(Stored items from a collection)
____________________

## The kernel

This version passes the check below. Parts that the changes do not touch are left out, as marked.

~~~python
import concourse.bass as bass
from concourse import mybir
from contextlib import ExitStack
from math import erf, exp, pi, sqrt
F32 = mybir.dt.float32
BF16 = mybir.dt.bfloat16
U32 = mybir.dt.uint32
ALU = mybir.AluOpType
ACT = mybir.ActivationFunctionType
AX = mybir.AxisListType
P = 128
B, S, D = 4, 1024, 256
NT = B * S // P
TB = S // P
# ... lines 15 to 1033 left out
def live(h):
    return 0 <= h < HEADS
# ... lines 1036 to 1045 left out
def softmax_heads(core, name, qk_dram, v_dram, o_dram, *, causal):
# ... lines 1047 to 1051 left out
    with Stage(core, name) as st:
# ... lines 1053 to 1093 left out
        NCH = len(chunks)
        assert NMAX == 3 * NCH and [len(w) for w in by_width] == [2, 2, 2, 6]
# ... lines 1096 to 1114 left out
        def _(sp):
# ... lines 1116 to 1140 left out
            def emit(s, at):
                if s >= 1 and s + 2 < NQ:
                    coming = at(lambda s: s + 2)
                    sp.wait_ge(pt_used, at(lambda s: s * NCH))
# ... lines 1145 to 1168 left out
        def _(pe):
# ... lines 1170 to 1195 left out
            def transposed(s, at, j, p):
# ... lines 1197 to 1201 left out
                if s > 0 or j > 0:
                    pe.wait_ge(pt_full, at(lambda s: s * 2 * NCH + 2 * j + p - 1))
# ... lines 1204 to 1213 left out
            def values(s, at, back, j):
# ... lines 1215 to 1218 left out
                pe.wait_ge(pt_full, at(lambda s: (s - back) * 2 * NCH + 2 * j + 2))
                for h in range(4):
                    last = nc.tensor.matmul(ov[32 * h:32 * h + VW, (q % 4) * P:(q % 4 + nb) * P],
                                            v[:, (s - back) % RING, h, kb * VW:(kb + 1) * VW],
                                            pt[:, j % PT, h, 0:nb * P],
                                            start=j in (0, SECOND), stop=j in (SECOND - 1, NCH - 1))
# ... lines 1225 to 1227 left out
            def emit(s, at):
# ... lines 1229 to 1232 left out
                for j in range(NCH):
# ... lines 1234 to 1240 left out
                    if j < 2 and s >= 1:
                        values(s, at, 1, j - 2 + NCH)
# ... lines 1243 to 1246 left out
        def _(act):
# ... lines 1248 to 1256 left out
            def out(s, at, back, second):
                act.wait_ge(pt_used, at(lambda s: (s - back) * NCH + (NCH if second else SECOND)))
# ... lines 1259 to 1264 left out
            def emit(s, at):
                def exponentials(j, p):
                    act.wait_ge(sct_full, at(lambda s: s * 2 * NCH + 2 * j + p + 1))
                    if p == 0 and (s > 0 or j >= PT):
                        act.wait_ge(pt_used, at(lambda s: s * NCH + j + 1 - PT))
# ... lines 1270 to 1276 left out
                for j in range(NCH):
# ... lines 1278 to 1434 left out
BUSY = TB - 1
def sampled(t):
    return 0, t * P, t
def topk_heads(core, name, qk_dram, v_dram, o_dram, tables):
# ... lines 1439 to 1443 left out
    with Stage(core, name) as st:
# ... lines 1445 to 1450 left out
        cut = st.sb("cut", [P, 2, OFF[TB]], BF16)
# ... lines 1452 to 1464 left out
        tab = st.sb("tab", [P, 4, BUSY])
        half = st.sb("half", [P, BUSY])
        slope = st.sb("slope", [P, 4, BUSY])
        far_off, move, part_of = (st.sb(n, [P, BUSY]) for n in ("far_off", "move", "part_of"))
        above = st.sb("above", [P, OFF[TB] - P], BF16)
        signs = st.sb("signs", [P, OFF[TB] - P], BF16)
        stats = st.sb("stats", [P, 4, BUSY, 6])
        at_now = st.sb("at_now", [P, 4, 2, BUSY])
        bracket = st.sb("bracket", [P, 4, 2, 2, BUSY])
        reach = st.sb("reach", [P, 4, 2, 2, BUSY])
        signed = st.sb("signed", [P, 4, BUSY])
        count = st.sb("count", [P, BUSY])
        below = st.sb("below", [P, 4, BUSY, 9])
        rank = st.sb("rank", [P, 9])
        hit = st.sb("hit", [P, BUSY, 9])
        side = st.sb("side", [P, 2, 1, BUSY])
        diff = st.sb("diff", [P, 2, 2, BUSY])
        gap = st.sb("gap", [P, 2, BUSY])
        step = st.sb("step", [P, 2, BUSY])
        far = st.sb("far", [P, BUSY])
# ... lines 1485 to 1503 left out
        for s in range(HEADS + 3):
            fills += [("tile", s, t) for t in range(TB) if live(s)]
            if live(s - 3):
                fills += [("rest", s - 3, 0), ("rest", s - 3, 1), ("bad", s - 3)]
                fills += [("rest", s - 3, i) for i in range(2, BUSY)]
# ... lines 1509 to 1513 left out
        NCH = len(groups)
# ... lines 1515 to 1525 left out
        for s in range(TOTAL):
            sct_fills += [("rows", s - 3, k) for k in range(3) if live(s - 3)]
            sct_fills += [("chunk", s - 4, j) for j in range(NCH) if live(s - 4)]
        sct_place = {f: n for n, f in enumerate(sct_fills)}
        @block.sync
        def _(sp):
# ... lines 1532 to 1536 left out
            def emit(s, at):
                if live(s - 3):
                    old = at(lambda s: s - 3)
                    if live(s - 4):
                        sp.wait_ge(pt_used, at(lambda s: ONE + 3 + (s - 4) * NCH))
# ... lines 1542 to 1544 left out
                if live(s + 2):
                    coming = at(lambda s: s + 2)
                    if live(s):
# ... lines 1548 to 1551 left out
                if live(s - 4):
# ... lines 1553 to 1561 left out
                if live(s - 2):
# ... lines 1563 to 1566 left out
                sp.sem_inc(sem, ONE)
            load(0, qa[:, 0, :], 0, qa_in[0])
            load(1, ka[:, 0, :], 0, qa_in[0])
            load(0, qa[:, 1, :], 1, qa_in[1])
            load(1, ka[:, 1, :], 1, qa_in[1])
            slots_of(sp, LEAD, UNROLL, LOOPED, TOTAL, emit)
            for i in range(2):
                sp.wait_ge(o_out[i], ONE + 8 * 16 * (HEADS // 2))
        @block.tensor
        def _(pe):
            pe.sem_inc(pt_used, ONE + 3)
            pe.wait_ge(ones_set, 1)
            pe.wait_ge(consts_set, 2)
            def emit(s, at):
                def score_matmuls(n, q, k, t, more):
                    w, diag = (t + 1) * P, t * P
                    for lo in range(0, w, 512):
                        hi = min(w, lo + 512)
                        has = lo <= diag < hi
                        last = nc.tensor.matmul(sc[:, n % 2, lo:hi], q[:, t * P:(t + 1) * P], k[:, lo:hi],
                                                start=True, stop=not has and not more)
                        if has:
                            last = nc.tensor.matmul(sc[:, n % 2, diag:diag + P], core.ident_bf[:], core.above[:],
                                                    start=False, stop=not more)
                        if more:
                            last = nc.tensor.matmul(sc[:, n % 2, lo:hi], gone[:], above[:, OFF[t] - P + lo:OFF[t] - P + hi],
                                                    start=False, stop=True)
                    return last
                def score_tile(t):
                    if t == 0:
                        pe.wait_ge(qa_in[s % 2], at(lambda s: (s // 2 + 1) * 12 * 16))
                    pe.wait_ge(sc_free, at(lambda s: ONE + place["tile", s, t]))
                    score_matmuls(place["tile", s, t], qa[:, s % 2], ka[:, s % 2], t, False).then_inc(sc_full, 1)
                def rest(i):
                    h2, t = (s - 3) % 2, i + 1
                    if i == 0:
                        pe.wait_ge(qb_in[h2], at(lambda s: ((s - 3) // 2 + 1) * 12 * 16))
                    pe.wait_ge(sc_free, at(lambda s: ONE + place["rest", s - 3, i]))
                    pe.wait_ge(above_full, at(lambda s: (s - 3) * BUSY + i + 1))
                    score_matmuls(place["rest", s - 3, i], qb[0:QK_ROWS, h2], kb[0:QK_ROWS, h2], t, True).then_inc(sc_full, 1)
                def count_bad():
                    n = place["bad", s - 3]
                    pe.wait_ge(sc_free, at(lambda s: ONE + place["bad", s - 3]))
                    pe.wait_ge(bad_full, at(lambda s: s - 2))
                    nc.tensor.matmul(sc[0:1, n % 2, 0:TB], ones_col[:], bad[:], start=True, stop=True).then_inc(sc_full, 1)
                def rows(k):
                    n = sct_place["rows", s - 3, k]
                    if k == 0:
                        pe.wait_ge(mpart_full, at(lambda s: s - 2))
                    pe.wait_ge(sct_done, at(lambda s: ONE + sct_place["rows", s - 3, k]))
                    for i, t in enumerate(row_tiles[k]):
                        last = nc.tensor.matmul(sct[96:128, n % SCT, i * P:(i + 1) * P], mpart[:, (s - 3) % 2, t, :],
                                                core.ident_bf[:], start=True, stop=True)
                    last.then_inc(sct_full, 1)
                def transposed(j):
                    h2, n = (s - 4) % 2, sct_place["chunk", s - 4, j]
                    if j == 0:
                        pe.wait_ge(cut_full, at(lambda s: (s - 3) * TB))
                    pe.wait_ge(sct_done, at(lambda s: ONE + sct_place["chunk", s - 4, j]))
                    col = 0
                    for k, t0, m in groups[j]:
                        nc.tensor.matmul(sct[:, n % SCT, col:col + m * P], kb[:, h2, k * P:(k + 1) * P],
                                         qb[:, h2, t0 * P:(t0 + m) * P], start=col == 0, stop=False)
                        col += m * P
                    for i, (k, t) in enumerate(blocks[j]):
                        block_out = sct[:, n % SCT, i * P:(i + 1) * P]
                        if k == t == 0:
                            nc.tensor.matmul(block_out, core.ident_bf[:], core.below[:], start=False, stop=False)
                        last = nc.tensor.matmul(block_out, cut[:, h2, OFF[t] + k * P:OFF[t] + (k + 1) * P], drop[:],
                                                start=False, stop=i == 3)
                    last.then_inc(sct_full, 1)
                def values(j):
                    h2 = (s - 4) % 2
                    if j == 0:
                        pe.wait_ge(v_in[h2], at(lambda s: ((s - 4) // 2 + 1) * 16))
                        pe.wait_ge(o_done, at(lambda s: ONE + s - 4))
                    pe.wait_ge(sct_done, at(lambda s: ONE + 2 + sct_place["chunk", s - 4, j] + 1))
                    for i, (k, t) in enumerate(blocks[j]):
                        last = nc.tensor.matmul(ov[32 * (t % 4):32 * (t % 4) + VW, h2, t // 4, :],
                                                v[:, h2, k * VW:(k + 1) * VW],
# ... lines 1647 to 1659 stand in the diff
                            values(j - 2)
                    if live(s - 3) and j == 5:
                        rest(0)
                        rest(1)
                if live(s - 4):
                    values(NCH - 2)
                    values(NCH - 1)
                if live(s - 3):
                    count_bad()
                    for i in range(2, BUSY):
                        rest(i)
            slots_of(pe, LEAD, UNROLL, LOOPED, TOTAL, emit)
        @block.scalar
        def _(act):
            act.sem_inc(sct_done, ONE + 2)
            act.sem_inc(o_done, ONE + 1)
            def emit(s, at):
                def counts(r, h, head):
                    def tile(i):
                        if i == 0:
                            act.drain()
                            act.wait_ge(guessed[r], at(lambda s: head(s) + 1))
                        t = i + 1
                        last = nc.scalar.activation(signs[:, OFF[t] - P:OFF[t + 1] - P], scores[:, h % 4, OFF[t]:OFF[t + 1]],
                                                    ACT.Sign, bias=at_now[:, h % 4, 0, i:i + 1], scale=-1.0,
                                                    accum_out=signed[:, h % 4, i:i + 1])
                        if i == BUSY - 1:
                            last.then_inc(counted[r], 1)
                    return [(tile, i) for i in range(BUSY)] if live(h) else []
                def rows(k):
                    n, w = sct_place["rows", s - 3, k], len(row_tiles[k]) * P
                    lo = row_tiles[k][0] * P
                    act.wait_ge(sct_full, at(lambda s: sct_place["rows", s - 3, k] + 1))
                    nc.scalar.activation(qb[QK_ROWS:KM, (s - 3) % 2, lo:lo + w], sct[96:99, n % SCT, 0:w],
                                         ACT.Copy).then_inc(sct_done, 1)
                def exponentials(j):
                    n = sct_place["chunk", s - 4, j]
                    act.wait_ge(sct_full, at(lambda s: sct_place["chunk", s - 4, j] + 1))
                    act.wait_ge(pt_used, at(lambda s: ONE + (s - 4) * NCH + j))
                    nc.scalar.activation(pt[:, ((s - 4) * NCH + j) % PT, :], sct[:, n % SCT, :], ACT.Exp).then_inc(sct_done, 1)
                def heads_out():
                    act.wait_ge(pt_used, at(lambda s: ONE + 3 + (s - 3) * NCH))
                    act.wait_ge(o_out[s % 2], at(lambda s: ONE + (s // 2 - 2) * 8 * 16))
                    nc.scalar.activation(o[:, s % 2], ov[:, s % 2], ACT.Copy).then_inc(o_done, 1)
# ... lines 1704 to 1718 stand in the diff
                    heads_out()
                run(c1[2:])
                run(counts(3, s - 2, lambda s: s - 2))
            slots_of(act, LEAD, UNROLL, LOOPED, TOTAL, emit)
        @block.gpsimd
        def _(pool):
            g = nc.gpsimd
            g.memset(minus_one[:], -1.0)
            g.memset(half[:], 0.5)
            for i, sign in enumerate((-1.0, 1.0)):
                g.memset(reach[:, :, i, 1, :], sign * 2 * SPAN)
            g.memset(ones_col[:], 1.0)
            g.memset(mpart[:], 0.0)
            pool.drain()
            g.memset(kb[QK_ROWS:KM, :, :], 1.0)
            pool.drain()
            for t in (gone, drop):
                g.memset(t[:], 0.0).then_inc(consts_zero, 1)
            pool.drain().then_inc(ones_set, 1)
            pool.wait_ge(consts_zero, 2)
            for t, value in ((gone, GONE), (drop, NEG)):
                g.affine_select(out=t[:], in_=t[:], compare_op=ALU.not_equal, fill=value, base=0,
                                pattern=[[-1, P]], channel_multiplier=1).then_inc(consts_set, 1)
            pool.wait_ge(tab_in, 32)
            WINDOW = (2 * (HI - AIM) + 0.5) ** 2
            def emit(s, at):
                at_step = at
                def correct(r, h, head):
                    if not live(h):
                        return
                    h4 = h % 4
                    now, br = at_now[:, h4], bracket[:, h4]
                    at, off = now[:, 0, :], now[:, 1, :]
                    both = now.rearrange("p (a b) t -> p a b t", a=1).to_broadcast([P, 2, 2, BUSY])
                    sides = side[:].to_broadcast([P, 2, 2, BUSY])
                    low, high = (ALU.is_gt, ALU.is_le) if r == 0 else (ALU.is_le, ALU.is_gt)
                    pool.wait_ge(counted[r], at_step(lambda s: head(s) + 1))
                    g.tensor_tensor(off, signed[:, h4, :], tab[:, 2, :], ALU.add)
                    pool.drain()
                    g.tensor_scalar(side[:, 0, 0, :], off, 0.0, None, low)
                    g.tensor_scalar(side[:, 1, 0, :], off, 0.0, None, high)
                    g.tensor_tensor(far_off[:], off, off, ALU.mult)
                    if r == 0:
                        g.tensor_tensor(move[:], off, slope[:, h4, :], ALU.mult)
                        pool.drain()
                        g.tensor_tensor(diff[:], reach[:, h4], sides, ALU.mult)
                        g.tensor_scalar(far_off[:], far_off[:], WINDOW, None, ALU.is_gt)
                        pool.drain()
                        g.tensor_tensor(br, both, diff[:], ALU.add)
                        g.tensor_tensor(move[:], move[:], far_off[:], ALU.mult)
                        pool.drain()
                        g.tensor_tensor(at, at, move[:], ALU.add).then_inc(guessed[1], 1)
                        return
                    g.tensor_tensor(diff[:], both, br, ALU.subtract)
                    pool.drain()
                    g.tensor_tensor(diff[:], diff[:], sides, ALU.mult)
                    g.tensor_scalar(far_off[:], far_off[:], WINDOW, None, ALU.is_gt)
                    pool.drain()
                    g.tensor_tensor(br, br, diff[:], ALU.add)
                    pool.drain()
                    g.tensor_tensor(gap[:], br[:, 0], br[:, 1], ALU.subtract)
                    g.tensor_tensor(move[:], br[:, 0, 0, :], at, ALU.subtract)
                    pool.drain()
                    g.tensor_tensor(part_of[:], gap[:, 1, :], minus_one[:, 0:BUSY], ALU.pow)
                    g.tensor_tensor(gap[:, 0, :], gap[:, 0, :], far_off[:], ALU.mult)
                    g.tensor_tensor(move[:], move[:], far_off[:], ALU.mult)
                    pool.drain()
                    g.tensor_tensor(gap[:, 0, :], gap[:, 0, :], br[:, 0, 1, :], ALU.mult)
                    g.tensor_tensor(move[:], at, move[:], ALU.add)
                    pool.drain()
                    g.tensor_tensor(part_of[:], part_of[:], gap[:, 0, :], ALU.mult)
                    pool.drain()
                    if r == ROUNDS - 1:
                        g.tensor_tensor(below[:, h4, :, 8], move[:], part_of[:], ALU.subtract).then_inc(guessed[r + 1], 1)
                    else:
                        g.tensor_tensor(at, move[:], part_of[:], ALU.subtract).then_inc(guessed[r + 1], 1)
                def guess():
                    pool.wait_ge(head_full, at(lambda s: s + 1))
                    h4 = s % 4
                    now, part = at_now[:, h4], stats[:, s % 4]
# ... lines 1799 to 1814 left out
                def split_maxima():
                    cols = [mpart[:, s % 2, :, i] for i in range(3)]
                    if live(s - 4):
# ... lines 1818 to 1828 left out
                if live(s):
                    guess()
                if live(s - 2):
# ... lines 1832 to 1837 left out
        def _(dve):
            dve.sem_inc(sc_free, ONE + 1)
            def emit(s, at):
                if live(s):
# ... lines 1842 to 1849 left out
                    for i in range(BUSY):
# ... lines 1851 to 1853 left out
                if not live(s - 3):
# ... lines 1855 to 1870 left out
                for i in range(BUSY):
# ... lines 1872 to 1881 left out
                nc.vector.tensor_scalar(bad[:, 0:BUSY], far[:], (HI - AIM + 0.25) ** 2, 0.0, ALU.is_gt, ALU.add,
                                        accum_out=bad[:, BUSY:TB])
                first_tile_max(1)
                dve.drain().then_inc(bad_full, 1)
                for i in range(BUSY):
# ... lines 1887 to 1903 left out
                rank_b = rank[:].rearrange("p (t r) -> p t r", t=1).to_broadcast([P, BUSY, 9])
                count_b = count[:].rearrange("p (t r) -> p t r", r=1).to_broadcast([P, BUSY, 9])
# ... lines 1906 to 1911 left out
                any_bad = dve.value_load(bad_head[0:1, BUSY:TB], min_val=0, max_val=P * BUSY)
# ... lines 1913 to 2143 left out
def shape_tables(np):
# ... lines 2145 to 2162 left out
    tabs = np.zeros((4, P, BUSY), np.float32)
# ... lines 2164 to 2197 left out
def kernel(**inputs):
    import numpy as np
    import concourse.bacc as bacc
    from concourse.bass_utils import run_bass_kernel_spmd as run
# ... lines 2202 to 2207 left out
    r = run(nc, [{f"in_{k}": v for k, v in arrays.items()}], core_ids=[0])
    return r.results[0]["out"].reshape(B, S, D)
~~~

____________________

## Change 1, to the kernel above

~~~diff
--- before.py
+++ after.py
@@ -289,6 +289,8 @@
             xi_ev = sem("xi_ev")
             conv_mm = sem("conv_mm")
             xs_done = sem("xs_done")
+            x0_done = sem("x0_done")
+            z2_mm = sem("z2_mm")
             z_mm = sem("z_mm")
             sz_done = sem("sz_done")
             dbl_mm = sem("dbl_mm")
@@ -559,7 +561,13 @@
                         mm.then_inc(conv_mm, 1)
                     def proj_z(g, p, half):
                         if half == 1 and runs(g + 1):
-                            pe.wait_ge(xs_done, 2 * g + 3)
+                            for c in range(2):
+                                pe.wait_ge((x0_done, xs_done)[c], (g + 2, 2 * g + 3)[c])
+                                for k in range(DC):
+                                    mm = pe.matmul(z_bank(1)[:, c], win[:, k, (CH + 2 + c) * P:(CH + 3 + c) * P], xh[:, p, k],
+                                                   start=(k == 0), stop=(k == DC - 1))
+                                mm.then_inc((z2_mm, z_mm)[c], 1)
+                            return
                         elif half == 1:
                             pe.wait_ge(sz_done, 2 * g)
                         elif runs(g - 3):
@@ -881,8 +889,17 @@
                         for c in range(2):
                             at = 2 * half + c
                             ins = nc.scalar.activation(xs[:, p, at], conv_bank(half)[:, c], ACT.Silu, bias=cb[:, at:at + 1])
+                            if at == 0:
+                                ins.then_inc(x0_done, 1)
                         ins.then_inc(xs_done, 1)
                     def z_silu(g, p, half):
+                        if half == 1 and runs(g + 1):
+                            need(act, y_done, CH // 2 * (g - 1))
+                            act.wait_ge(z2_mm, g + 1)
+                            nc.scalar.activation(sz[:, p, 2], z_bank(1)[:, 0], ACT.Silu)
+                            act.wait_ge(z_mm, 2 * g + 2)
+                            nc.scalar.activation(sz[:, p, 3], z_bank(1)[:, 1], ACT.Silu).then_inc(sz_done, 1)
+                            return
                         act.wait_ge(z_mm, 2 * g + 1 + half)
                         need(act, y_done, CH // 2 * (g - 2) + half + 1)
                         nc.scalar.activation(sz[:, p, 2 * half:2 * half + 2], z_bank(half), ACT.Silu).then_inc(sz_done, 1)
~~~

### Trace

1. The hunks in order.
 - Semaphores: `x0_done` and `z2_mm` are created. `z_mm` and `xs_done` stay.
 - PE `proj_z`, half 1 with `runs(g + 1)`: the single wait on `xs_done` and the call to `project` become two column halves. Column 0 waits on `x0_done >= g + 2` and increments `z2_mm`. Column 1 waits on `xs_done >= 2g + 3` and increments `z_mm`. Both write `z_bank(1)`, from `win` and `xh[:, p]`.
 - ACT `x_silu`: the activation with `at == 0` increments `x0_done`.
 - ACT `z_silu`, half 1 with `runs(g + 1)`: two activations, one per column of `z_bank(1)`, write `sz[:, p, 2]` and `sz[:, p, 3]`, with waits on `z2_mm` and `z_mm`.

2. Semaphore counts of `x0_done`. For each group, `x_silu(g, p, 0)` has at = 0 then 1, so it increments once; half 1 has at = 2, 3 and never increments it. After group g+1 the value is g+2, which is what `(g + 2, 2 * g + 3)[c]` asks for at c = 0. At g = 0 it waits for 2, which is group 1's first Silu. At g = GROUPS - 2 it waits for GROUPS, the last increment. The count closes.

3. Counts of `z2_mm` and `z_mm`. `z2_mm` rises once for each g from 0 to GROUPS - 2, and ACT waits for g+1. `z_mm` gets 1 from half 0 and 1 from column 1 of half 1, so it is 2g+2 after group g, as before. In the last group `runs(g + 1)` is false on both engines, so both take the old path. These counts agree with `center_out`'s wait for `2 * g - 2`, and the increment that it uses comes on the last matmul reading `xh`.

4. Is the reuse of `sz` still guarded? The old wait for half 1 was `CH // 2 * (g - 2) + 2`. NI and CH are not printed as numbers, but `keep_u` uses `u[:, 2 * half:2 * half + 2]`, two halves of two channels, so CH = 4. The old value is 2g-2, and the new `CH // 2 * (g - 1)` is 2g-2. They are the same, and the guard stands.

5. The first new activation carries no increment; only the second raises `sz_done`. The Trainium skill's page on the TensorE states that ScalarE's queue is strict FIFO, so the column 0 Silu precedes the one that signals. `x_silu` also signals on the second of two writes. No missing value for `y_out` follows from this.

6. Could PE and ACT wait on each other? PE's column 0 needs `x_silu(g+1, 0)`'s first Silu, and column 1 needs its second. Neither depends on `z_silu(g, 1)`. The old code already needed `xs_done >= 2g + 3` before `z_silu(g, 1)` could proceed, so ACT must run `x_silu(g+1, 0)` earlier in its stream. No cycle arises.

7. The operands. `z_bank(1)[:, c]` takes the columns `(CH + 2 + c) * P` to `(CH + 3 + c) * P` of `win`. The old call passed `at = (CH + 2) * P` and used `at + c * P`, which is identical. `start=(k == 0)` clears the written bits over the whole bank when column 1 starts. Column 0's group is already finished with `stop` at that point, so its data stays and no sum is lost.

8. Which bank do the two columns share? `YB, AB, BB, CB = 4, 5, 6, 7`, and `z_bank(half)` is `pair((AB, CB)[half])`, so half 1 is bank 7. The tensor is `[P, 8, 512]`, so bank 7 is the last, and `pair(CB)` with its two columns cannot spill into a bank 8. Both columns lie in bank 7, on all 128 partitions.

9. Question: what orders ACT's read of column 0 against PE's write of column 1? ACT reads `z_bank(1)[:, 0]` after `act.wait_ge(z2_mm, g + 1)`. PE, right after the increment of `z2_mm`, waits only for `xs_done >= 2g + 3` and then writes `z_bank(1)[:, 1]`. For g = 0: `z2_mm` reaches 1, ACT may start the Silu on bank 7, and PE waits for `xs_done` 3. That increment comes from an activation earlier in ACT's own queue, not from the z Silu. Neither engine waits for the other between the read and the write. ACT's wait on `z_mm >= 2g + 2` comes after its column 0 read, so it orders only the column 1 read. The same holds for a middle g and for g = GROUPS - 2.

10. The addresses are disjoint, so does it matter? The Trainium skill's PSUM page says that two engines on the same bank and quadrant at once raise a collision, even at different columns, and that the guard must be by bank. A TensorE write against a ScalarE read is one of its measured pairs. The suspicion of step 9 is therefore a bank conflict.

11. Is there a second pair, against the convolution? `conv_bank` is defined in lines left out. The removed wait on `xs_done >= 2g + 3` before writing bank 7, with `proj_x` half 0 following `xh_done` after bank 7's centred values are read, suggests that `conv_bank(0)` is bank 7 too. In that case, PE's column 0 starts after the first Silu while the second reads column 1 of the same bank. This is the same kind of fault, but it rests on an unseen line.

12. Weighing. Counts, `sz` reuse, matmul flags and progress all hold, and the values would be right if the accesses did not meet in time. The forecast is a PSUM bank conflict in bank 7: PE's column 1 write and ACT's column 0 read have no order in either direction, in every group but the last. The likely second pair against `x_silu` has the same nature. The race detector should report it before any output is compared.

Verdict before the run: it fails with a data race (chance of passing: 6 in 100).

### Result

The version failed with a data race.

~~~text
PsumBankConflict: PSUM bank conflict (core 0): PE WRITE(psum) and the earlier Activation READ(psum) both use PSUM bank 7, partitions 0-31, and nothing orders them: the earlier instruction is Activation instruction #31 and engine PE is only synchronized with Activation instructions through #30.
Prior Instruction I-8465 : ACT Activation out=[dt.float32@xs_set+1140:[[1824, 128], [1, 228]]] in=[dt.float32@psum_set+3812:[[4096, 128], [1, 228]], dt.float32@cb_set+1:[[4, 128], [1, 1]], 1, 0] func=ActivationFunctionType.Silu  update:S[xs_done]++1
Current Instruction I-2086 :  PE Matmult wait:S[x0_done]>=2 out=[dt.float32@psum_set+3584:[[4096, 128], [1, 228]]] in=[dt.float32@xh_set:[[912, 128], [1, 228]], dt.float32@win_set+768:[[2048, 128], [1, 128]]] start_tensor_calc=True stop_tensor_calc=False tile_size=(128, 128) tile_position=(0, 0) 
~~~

____________________

About this task: Please give an exact copy of the entries above, from the line with "act.wait_ge(guessed[r], at(lambda s: head(s)" down to the line with "nc.scalar.activation(pt[:, ((s - 4)", inclusive, and nothing else.

Output of the task:
                            act.wait_ge(guessed[r], at(lambda s: head(s) + 1))
                        t = i + 1
                        last = nc.scalar.activation(signs[:, OFF[t] - P:OFF[t + 1] - P], scores[:, h % 4, OFF[t]:OFF[t + 1]],
                                                    ACT.Sign, bias=at_now[:, h % 4, 0, i:i + 1], scale=-1.0,
                                                    accum_out=signed[:, h % 4, i:i + 1])
                        if i == BUSY - 1:
                            last.then_inc(counted[r], 1)
                    return [(tile, i) for i in range(BUSY)] if live(h) else []
                def rows(k):
                    n, w = sct_place["rows", s - 3, k], len(row_tiles[k]) * P
                    lo = row_tiles[k][0] * P
                    act.wait_ge(sct_full, at(lambda s: sct_place["rows", s - 3, k] + 1))
                    nc.scalar.activation(qb[QK_ROWS:KM, (s - 3) % 2, lo:lo + w], sct[96:99, n % SCT, 0:w],
                                         ACT.Copy).then_inc(sct_done, 1)
                def exponentials(j):
                    n = sct_place["chunk", s - 4, j]
                    act.wait_ge(sct_full, at(lambda s: sct_place["chunk", s - 4, j] + 1))
                    act.wait_ge(pt_used, at(lambda s: ONE + (s - 4) * NCH + j))
                    nc.scalar.activation(pt[:, ((s - 4) * NCH + j) % PT, :], sct[:, n % SCT, :], ACT.Exp).then_inc(sct_done, 1)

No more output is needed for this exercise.